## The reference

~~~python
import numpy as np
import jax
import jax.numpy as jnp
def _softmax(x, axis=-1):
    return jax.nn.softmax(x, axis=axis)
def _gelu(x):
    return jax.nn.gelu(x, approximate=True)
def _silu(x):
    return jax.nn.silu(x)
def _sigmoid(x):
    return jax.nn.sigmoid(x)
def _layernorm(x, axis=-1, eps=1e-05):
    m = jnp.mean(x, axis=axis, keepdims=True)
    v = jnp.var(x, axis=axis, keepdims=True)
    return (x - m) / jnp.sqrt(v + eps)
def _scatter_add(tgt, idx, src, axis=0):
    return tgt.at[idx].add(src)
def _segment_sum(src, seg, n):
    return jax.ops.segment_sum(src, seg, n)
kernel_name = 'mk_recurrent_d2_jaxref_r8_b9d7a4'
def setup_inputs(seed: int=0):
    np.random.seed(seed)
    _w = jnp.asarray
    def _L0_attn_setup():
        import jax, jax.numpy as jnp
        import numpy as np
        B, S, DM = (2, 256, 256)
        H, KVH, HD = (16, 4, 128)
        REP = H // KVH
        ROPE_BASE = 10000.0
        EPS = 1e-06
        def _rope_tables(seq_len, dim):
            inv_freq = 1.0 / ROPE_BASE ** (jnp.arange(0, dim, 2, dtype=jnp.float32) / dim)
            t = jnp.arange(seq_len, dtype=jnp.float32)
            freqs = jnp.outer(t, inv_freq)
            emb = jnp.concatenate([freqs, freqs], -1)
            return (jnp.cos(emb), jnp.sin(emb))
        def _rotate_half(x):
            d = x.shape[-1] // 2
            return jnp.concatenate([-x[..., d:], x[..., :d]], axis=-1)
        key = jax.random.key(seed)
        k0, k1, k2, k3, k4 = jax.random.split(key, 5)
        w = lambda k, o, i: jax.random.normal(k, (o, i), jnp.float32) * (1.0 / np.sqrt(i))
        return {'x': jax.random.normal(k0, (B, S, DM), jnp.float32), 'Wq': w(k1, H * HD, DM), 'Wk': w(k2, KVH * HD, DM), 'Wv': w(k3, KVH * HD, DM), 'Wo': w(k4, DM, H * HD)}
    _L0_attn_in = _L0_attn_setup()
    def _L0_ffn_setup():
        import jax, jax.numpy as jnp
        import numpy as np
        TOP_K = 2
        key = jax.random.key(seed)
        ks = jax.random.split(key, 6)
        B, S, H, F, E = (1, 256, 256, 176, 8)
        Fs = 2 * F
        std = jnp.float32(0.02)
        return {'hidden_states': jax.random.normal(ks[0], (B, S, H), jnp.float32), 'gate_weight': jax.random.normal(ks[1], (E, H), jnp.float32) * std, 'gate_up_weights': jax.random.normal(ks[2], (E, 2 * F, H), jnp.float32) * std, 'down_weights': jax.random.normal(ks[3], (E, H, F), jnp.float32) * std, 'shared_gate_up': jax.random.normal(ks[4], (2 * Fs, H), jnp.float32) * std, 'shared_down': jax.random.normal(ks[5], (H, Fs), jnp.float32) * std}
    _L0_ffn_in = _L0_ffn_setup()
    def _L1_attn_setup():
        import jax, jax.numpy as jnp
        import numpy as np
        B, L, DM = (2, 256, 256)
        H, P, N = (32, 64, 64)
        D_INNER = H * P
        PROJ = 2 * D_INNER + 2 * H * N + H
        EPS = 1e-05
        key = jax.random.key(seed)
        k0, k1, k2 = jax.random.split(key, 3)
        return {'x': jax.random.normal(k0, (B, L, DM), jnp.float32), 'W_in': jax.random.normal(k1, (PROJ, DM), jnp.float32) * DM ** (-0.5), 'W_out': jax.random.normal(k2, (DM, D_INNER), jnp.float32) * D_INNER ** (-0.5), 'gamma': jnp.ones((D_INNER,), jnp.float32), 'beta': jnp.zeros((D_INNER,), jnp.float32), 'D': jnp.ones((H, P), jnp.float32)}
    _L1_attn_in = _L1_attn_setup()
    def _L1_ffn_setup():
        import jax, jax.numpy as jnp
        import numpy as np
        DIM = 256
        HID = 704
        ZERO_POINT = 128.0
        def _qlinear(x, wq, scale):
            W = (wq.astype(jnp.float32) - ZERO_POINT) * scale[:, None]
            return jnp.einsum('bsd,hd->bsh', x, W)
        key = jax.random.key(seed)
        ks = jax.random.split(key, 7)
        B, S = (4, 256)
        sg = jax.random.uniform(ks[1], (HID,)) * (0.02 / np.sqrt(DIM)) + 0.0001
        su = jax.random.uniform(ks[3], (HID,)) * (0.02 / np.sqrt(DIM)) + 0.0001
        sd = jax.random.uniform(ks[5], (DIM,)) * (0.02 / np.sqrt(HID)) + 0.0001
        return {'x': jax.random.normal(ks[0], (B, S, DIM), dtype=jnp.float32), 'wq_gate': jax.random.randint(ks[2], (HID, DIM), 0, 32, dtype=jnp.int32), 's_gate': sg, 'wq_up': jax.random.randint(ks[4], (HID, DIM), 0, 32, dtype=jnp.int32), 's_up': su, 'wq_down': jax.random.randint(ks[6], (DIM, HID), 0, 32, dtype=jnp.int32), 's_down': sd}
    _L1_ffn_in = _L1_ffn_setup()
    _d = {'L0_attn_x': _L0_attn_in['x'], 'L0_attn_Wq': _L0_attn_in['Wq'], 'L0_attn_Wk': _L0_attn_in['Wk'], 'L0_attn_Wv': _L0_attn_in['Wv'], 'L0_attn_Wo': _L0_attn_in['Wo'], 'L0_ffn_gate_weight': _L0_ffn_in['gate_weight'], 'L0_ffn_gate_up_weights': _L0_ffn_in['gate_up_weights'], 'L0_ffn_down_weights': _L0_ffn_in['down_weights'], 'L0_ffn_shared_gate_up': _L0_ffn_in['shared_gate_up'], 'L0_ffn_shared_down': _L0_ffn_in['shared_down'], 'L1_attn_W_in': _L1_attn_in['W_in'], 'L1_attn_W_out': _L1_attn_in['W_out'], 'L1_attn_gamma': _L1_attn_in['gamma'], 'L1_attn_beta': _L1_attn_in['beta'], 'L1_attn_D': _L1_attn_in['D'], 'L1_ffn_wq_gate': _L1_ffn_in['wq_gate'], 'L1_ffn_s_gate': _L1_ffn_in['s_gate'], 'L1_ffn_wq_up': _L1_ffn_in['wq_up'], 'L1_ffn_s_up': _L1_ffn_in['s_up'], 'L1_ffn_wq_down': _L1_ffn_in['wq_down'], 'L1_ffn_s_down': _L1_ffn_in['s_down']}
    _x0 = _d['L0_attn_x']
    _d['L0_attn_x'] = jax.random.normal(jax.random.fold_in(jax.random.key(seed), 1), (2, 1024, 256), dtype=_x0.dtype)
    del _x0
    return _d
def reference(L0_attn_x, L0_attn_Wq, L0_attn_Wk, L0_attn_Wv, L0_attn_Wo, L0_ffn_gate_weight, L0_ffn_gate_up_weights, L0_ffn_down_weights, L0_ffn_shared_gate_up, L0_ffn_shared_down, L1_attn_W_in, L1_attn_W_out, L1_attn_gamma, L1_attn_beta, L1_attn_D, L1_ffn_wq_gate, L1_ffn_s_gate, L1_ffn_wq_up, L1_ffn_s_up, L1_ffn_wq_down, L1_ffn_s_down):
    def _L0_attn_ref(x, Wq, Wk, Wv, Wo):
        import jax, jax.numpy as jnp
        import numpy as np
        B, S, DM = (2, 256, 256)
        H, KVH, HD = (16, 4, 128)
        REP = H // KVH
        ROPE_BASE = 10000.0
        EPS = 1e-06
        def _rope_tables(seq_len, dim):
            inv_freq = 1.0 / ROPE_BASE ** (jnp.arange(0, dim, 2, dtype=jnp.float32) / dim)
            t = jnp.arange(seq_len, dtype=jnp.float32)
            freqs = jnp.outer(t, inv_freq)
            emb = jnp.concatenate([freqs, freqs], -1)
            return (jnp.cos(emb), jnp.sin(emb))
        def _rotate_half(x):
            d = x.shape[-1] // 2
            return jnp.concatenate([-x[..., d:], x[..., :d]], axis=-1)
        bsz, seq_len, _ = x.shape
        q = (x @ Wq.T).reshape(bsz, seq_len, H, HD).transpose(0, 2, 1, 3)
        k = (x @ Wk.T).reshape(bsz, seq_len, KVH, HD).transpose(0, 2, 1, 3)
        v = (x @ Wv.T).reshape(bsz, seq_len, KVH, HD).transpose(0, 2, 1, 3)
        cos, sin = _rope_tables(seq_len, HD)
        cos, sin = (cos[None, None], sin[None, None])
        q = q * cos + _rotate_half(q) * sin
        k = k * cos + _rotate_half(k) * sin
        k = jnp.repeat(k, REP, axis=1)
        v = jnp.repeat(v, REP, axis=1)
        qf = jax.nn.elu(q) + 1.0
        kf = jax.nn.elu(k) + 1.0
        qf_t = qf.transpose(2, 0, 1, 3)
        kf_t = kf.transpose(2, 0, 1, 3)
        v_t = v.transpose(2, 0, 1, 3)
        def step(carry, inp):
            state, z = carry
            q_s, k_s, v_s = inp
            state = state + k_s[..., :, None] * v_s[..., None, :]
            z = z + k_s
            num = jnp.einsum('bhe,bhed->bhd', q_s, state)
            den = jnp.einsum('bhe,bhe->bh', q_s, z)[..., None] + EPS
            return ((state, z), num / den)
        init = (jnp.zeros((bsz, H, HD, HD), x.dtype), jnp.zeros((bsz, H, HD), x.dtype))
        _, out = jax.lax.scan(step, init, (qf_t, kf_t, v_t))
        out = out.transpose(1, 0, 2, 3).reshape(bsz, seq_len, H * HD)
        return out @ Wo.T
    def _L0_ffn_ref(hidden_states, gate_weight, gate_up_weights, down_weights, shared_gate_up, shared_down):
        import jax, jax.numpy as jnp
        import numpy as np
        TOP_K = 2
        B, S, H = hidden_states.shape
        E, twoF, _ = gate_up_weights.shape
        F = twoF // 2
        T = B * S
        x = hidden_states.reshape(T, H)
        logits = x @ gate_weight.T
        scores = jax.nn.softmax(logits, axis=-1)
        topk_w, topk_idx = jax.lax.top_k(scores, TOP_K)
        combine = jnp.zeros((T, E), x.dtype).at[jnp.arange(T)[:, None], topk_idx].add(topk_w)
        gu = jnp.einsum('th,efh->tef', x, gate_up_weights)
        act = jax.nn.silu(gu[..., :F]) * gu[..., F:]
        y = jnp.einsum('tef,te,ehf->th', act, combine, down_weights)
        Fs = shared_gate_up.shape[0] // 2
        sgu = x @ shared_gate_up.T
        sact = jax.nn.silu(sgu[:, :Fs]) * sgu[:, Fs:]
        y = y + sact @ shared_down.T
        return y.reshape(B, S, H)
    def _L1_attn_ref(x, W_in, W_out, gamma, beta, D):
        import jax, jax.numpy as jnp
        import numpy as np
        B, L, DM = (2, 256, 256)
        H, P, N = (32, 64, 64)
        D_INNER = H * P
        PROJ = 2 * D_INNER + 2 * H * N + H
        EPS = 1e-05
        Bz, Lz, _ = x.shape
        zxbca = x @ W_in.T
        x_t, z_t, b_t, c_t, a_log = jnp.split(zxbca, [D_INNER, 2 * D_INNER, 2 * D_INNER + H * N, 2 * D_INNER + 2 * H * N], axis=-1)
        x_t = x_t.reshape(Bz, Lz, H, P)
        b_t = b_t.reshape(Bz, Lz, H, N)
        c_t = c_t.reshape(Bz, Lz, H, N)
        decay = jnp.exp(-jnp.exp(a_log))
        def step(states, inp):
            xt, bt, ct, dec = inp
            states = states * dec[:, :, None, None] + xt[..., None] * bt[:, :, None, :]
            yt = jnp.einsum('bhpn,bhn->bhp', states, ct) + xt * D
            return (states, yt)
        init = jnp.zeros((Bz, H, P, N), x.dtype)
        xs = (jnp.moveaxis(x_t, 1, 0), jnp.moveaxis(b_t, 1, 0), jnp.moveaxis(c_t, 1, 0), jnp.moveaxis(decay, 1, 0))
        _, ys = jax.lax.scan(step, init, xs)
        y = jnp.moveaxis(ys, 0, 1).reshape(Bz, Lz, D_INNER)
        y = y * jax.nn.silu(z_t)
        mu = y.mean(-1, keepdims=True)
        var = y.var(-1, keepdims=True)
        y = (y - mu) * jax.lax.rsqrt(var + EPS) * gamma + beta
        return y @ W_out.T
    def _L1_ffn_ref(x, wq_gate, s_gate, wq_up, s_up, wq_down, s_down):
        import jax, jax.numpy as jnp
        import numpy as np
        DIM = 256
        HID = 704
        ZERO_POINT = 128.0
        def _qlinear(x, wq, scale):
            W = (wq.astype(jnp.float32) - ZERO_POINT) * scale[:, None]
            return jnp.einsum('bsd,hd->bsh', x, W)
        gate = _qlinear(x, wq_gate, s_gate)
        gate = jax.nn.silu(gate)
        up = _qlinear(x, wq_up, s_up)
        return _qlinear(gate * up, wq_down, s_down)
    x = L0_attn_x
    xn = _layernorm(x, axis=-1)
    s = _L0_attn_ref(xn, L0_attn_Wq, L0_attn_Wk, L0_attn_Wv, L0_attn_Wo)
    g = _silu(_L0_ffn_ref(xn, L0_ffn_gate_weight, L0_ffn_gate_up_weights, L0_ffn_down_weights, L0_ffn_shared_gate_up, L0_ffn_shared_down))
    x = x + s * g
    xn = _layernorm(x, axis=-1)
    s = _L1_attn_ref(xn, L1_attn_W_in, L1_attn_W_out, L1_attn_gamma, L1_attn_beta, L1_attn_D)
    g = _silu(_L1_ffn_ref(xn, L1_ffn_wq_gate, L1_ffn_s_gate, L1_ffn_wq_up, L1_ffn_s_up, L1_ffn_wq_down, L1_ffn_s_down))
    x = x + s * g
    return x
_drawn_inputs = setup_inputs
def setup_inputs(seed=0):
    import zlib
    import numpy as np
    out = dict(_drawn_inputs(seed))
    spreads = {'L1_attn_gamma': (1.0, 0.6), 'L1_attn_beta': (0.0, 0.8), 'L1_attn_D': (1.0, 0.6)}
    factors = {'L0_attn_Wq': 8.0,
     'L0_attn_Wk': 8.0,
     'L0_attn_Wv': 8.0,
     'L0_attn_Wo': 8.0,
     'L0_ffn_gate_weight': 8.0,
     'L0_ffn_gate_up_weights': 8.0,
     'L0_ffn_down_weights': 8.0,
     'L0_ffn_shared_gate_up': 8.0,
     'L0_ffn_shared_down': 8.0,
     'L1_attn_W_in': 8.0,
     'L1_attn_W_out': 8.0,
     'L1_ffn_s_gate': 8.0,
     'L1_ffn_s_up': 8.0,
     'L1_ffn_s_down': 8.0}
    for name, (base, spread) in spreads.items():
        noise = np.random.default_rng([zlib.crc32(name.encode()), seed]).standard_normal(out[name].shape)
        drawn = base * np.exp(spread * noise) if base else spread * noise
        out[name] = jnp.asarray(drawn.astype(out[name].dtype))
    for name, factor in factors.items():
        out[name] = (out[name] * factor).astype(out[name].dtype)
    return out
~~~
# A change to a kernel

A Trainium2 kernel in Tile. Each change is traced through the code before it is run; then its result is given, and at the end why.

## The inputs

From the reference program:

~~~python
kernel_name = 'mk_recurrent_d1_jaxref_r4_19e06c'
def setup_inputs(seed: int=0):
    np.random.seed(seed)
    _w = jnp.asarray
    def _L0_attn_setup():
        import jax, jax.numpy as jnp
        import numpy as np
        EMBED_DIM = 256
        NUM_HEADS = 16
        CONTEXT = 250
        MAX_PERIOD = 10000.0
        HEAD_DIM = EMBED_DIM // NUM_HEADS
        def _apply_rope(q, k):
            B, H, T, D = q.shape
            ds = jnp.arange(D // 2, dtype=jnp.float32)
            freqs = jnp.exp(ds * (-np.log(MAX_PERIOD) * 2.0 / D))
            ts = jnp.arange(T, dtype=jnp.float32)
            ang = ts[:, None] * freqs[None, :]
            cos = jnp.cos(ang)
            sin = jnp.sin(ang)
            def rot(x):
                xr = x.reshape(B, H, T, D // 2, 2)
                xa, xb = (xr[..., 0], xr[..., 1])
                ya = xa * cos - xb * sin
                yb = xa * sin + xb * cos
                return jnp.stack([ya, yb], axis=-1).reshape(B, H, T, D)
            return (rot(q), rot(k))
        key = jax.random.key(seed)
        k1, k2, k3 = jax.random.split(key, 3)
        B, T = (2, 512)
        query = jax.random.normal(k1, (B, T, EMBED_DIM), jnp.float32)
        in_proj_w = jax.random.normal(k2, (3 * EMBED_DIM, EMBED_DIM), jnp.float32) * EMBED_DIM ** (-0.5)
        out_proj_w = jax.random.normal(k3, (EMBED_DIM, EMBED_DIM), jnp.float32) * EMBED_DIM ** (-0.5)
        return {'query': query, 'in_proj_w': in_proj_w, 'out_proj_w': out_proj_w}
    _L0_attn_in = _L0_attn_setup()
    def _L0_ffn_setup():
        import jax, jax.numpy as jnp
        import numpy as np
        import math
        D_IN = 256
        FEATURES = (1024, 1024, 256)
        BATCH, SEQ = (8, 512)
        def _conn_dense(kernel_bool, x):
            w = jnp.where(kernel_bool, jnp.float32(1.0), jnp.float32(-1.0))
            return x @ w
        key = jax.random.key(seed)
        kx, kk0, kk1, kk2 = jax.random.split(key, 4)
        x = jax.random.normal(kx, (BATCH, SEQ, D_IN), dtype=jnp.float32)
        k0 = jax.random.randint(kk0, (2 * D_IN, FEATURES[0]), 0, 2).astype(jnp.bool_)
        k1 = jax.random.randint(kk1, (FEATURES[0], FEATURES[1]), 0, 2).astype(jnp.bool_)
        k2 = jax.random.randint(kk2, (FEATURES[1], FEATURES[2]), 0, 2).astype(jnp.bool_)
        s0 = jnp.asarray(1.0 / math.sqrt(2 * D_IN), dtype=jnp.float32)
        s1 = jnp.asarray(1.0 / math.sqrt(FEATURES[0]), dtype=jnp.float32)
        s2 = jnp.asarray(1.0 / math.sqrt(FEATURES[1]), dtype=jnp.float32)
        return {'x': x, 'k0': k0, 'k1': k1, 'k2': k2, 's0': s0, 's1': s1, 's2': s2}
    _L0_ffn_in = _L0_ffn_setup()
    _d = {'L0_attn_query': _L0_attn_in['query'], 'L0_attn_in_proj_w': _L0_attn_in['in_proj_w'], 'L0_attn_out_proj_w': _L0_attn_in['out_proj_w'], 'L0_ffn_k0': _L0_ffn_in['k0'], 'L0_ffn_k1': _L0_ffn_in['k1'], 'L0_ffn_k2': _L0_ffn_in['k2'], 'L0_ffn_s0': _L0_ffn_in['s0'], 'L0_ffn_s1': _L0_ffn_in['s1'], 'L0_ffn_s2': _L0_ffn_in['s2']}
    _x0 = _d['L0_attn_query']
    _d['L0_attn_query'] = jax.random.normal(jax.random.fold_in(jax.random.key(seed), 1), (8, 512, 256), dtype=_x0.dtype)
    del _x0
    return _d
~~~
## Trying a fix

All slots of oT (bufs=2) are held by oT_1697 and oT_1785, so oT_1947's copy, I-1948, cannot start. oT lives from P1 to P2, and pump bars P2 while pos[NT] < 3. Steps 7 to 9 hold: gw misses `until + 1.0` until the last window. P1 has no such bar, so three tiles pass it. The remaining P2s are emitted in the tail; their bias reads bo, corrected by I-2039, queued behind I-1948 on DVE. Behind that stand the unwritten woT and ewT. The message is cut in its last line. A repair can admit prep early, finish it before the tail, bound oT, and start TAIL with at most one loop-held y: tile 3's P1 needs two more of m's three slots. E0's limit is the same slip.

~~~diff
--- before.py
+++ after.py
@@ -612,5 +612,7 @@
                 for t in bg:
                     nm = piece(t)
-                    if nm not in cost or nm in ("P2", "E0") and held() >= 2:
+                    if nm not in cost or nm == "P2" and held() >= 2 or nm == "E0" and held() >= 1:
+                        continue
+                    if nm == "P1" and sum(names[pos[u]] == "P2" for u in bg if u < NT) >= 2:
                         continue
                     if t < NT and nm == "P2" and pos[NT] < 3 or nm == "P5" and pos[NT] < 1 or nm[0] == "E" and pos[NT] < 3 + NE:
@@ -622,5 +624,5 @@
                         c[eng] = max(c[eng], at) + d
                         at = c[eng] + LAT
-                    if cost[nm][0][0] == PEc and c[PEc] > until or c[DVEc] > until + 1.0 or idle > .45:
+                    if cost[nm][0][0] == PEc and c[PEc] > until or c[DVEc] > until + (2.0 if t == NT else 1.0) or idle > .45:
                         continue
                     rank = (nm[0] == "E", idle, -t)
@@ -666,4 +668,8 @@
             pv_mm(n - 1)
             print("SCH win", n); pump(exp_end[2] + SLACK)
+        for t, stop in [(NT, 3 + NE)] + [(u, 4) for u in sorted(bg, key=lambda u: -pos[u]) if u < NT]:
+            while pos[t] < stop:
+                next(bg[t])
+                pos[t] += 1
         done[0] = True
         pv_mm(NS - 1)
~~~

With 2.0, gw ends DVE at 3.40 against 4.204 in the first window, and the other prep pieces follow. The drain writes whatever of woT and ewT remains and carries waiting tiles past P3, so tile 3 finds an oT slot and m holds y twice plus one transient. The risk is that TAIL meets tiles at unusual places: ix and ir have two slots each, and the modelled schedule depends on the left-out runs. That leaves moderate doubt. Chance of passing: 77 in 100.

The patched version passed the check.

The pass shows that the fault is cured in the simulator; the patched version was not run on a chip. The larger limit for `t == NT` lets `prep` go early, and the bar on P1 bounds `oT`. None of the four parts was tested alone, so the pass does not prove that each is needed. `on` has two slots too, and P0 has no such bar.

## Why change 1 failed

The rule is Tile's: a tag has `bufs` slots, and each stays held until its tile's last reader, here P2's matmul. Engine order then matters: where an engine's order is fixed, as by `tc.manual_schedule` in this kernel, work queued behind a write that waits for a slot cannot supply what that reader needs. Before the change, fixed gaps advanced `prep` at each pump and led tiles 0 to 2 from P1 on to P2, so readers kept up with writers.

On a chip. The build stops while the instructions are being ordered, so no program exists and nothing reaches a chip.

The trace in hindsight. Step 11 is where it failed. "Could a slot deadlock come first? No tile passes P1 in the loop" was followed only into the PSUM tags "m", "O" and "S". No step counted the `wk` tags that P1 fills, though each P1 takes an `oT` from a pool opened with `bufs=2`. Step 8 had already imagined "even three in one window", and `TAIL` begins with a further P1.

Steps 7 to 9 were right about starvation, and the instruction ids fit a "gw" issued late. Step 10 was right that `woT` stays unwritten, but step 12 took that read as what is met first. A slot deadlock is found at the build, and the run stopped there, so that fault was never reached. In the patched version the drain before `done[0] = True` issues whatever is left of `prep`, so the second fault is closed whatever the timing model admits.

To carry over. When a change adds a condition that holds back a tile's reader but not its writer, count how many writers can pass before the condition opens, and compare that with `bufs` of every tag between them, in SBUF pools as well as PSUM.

##########

## PROBLEM DETAILS
Copy out every line of the listing that includes the string "DVEc".

## EXPECTED OUTPUT
-                    if cost[nm][0][0] == PEc and c[PEc] > until or c[DVEc] > until + 1.0 or idle > .45:
+                    if cost[nm][0][0] == PEc and c[PEc] > until or c[DVEc] > until + (2.0 if t == NT else 1.0) or idle > .45:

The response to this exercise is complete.